If it is determined that a patient is incapable of appreciating the decision, then the nurse should consult with an appropriate surrogate decision maker about treatment options, including hiding the medication in food. If the patient has completed a durable power of attorney form (designating a health care agent), the designated person should be consulted. In the absence of a durable power of attorney, someone close to the patient, such as a spouse or a child, can be asked to serve as surrogate. (Nurses should check their institutional policy to see if there is a designated hierarchy when determining surrogates.) Together the health care team and the surrogate may decide that hiding the medication in food is the most humane action to protect the patient from the consequences of refusing medication. It may also be prudent to discuss the case with colleagues or, in difficult cases, to ask the institution's ethics committee to become involved. Institutions may benefit from developing policies and procedures regarding the deceptive administration of medication.

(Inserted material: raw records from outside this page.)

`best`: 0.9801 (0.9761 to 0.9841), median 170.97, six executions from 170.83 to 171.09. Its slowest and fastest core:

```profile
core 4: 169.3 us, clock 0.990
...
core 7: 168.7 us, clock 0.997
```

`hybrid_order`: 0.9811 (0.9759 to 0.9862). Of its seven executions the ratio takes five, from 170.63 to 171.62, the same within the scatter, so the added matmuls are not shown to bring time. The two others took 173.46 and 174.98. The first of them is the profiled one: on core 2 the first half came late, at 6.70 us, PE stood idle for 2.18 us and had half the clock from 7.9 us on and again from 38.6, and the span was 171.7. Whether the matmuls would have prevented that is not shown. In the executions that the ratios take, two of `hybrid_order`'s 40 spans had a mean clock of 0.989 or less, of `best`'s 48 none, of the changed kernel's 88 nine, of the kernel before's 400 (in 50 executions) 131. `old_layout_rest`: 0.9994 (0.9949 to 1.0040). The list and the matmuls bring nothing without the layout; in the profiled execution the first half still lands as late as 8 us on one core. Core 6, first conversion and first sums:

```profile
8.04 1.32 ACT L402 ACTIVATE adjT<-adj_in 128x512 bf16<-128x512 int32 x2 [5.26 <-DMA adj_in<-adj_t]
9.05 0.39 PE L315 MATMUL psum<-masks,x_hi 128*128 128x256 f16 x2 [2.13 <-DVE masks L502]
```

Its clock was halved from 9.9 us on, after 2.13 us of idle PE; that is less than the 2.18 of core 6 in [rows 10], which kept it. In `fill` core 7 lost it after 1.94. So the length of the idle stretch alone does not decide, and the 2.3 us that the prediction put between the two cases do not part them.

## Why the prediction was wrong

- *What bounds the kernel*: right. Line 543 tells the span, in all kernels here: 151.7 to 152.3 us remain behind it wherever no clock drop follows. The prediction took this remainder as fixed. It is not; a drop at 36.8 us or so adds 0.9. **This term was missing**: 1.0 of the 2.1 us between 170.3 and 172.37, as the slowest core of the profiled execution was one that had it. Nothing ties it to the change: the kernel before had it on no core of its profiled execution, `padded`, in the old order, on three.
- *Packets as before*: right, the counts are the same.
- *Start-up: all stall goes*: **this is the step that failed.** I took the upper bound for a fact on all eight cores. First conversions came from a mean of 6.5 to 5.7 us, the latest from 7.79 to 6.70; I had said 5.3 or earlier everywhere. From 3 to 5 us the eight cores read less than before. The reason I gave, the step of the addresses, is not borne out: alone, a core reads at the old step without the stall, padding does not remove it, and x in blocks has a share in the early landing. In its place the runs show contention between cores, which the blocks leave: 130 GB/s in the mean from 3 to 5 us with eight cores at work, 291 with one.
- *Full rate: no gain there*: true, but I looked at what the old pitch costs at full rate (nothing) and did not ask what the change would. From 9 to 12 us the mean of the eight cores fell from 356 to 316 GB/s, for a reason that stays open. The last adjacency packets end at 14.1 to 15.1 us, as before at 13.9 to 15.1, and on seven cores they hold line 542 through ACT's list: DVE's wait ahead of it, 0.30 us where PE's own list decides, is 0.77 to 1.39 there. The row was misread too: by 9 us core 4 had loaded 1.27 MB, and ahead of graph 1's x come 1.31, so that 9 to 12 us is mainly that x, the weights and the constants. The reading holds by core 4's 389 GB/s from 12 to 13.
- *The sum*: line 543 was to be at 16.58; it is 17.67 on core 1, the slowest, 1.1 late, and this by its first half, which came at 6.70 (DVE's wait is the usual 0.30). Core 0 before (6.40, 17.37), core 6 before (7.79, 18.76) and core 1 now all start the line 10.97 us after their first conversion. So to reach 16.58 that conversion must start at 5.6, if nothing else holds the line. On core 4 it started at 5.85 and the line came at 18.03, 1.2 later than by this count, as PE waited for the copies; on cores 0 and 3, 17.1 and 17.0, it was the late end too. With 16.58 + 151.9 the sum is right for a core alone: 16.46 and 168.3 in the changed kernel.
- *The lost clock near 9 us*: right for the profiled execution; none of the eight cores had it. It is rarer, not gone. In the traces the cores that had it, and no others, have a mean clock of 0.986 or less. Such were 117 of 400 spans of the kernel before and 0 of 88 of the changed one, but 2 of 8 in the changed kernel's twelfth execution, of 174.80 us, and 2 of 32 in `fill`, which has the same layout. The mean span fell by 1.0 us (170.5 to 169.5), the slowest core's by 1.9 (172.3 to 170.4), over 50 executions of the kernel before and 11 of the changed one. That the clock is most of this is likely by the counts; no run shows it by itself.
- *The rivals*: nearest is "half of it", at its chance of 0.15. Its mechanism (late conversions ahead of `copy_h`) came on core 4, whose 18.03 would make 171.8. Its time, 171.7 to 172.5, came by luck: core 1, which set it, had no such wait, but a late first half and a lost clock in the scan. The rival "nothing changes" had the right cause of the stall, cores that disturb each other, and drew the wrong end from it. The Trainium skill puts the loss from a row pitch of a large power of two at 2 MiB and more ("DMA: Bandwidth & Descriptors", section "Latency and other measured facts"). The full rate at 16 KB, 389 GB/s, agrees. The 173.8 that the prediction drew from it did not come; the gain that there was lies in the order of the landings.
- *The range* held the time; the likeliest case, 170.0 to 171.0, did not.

No one should unilaterally decide to deceive a patient.
FINAL CONSIDERATIONS
Sissela Bok provides a two-pronged test to determine whether deception is justified. First, would the deceived patient have agreed-prior to her or his mental impairment-that such a deception is warranted? This requires the nurse and surrogate decision maker to imagine how the patient might have reasoned: would the earlier, cognitively intact patient have agreed that, given the present impairment, the providers shouldn't be morally bound to accept the patient's decision to decline medication?
Second, could the deception survive public scrutiny, including that of professional peers? An ethics committee could help bring a nurse's justifications for deception into public discourse, thereby avoiding situations where deception may be more the result of frustration than of careful ethical consideration.